現在所有している墓地の管理者に、ペットと一緒にお墓に入ることを拒否された時は、どうすれば良いのでしょうか。そうなった場合、ペット対応が可能な所を探すしかありません。では、どのように探せばいいのか見ていくことにしましょう。

4-1.近場の民営霊園を探す

ペットと一緒に入れるお墓を探すなら、まずは近隣の民営霊園をあたってみると良いでしょう。なぜなら、民営霊園は特定の宗教色を押し出さない所が多く、お寺が管理している一般的な霊園よりも宗教的な制約が緩い傾向があるからです。ペットと一緒にお墓に入りたいという願いが叶いやすいでしょう。

4-2.樹木葬を検討する

樹木葬とは、墓石ではなくて、樹木を墓標とするお墓のことを指します。樹木葬のいい点は宗教不問とされている所が多いことです。つまり、人間とペットの共葬が許されるということです。さらに墓石代がかからないため、費用が安いということもメリットです。

樹木葬の埋葬方法には、「個別型」と「合祀型」があります。前者は、個別にスペースを設けて、プレートの側に納骨されます。「合祀型」は、一本の大樹をシンボルとし、個別スペースは設けません。シンボルの大樹の周りに遺骨が複数納骨される形となります。

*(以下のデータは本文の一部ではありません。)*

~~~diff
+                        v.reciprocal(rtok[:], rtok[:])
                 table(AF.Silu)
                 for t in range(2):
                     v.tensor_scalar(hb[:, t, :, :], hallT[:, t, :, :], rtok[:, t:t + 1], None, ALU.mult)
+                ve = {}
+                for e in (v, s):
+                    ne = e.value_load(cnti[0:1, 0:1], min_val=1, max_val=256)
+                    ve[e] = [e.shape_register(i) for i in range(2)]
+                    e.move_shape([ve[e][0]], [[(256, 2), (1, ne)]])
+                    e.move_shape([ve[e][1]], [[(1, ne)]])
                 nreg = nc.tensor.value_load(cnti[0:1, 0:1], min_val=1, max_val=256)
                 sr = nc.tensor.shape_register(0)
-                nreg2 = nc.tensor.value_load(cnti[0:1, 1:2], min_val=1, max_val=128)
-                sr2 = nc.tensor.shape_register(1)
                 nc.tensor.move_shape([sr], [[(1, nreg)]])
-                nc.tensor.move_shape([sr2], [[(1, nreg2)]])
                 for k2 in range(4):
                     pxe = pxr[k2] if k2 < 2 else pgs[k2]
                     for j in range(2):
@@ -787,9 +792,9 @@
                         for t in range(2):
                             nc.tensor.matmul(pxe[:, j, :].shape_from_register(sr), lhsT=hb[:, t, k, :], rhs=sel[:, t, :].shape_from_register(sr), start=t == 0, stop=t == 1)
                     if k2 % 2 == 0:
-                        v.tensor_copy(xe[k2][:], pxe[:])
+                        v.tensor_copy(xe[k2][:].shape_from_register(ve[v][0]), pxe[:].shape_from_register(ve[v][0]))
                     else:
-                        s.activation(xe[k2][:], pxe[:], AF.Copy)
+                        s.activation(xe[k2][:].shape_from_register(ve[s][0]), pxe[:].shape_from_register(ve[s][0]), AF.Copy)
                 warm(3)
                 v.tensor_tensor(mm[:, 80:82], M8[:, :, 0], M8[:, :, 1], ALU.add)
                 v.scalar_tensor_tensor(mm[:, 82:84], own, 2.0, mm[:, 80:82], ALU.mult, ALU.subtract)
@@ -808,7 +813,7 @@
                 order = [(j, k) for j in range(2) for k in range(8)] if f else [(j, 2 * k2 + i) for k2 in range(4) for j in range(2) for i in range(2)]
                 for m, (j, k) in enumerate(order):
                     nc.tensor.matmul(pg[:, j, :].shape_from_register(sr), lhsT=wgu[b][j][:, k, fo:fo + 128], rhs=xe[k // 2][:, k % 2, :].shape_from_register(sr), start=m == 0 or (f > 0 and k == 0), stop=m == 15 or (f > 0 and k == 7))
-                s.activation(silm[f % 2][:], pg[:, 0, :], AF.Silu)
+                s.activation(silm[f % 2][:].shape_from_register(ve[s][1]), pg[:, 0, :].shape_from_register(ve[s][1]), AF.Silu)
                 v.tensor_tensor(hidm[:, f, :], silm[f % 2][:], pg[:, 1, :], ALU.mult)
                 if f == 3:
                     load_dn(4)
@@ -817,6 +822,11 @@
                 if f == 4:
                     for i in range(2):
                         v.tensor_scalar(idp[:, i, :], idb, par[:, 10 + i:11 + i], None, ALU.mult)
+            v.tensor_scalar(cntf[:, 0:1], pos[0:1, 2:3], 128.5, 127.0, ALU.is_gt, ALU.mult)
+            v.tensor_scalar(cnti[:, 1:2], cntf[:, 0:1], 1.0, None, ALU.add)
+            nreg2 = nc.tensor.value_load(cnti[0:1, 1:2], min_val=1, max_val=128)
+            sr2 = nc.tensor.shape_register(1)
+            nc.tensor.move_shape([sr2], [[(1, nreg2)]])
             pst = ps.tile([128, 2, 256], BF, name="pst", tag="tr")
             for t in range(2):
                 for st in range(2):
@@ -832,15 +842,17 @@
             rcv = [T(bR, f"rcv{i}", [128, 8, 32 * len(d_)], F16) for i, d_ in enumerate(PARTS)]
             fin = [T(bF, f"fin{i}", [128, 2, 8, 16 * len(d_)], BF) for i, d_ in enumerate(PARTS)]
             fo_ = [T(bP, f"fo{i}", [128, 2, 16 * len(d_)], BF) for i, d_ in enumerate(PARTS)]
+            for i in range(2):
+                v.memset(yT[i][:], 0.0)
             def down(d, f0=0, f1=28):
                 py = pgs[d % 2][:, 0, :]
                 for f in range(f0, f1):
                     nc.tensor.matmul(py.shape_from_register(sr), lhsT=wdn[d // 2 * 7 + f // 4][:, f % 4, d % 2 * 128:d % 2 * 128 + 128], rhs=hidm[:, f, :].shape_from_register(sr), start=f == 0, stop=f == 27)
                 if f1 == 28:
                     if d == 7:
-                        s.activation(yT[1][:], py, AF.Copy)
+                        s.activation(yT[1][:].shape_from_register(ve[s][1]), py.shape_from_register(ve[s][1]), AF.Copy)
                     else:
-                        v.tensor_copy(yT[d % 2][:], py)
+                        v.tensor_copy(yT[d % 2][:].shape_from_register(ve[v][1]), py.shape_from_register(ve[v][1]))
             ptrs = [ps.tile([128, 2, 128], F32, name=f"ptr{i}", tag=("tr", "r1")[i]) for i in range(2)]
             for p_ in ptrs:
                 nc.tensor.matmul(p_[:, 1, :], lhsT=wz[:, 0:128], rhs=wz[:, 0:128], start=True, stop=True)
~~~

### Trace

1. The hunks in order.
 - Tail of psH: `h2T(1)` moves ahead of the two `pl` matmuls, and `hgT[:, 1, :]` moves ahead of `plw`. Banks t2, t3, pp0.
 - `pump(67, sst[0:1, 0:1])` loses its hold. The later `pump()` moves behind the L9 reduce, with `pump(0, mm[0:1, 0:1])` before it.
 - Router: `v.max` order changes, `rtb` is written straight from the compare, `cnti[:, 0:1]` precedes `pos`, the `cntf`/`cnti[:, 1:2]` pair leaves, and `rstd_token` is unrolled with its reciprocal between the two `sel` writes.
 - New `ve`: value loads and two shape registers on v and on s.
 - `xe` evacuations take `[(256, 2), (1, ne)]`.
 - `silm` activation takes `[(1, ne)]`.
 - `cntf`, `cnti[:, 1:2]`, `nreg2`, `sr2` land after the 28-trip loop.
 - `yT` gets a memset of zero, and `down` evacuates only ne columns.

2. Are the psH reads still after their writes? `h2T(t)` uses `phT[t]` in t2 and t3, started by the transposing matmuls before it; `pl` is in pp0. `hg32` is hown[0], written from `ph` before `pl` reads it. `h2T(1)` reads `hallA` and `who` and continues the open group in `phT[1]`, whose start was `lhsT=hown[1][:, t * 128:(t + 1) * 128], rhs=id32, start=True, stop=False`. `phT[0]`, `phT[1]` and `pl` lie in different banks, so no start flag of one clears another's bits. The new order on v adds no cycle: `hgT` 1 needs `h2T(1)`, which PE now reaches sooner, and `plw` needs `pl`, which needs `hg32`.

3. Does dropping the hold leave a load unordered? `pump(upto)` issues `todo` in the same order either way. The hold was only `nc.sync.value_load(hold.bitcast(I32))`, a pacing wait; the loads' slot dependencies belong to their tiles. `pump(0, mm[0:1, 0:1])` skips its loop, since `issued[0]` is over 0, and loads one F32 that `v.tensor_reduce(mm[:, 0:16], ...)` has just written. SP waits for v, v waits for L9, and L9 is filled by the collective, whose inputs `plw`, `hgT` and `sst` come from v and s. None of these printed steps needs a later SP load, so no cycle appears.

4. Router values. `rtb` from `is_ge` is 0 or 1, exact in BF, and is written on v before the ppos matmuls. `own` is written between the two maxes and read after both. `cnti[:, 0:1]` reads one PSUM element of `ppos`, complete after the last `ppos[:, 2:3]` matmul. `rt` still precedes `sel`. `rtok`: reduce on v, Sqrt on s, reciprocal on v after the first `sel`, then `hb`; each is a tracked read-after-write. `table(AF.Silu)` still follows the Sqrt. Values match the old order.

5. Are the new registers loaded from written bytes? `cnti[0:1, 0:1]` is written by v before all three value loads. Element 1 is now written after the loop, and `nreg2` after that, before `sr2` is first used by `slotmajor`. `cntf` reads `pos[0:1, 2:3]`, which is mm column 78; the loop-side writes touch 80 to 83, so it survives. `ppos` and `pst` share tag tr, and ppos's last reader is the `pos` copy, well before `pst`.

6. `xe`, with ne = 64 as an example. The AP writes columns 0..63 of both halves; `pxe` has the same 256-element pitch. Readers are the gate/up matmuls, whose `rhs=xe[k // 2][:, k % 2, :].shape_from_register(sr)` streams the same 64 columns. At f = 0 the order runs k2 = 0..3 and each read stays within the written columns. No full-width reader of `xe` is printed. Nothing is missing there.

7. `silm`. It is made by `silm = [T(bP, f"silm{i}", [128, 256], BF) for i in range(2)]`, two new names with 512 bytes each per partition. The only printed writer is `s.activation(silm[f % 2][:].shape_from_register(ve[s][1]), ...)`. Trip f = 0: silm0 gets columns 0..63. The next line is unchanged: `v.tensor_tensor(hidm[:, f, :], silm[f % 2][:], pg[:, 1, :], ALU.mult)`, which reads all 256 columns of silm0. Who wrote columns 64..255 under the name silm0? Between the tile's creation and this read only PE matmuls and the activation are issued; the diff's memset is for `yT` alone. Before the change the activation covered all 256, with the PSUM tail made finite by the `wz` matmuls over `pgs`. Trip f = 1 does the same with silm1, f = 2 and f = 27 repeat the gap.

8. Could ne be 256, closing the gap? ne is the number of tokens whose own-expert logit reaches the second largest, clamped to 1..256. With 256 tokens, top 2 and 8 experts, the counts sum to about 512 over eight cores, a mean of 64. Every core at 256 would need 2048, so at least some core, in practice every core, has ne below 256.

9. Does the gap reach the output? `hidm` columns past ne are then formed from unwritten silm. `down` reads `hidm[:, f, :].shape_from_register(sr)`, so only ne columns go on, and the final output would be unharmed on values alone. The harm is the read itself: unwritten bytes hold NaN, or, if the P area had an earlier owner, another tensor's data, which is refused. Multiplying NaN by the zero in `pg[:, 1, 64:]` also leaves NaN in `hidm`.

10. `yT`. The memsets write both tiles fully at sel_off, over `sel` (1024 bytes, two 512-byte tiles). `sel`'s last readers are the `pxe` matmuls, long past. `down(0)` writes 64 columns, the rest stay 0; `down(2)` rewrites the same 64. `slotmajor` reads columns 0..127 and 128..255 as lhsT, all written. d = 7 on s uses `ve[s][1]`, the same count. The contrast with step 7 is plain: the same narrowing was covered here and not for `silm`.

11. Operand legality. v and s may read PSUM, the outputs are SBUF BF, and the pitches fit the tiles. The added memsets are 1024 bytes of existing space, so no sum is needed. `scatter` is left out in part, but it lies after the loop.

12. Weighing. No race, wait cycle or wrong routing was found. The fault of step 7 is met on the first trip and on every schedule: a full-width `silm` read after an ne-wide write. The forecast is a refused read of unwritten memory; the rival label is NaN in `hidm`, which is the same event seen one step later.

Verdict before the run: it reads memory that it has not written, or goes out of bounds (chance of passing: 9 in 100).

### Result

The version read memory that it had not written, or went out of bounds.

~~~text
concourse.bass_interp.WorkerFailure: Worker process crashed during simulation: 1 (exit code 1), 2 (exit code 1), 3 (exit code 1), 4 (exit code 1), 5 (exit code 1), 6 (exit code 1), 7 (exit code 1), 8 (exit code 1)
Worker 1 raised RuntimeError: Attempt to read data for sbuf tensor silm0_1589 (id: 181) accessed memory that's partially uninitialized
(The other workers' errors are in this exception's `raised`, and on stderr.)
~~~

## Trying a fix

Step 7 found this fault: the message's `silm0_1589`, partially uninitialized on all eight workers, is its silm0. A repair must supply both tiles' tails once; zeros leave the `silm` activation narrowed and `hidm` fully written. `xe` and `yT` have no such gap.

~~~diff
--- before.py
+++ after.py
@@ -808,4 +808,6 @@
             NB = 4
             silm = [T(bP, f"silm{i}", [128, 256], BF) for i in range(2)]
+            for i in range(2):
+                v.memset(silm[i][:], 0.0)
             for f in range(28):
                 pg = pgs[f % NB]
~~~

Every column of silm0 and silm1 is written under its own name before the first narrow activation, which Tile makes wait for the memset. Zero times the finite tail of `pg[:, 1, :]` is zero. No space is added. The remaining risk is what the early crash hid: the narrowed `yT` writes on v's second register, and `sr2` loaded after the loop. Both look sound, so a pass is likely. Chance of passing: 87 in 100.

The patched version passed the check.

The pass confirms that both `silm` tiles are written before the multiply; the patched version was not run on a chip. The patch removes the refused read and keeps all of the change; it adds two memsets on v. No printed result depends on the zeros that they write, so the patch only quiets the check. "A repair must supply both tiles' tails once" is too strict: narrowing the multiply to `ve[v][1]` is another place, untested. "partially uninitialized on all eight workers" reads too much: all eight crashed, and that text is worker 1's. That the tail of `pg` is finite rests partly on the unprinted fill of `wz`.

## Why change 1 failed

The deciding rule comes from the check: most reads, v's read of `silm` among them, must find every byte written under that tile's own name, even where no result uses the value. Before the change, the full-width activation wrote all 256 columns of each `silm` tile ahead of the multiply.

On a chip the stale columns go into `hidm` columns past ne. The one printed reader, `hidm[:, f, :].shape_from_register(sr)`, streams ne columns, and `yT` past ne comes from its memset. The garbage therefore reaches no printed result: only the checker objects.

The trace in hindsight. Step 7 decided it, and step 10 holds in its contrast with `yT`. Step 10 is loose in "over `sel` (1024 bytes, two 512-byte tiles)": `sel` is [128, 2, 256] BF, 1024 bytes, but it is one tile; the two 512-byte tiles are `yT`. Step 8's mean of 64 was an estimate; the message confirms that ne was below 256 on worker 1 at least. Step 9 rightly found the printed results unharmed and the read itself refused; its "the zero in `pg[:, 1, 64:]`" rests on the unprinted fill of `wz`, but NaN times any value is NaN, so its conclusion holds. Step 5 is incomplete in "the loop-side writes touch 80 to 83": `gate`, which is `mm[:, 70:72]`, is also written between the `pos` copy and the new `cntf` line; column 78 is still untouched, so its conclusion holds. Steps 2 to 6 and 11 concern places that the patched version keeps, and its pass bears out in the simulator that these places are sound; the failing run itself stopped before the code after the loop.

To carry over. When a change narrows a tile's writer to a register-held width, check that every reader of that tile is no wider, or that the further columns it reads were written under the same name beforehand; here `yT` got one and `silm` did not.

名前は埋葬者一覧の大きなプレートに刻まれることになります。「個別型」も「合祀型」も、ペットと一緒に眠ることが可能な所もあるので、比較検討すると良いでしょう。その際、費用が「個別型」と「合祀型」で多少異なります。その点は個人で確認し、予算と相談しながら決めると良いでしょう。

おわりに

ペットが亡くなった後の宗教的解釈や法律上の扱い、霊園の管理規定、新たにペット対応の墓を探す方法について、ご紹介しました。今やペットは家族であり、親密で非常に大切な存在です。今はまだペット不可の霊園が多いようですが、これから先もペットとの共葬が可能な所も徐々に増えてくることでしょう。ご参考になれば幸いです。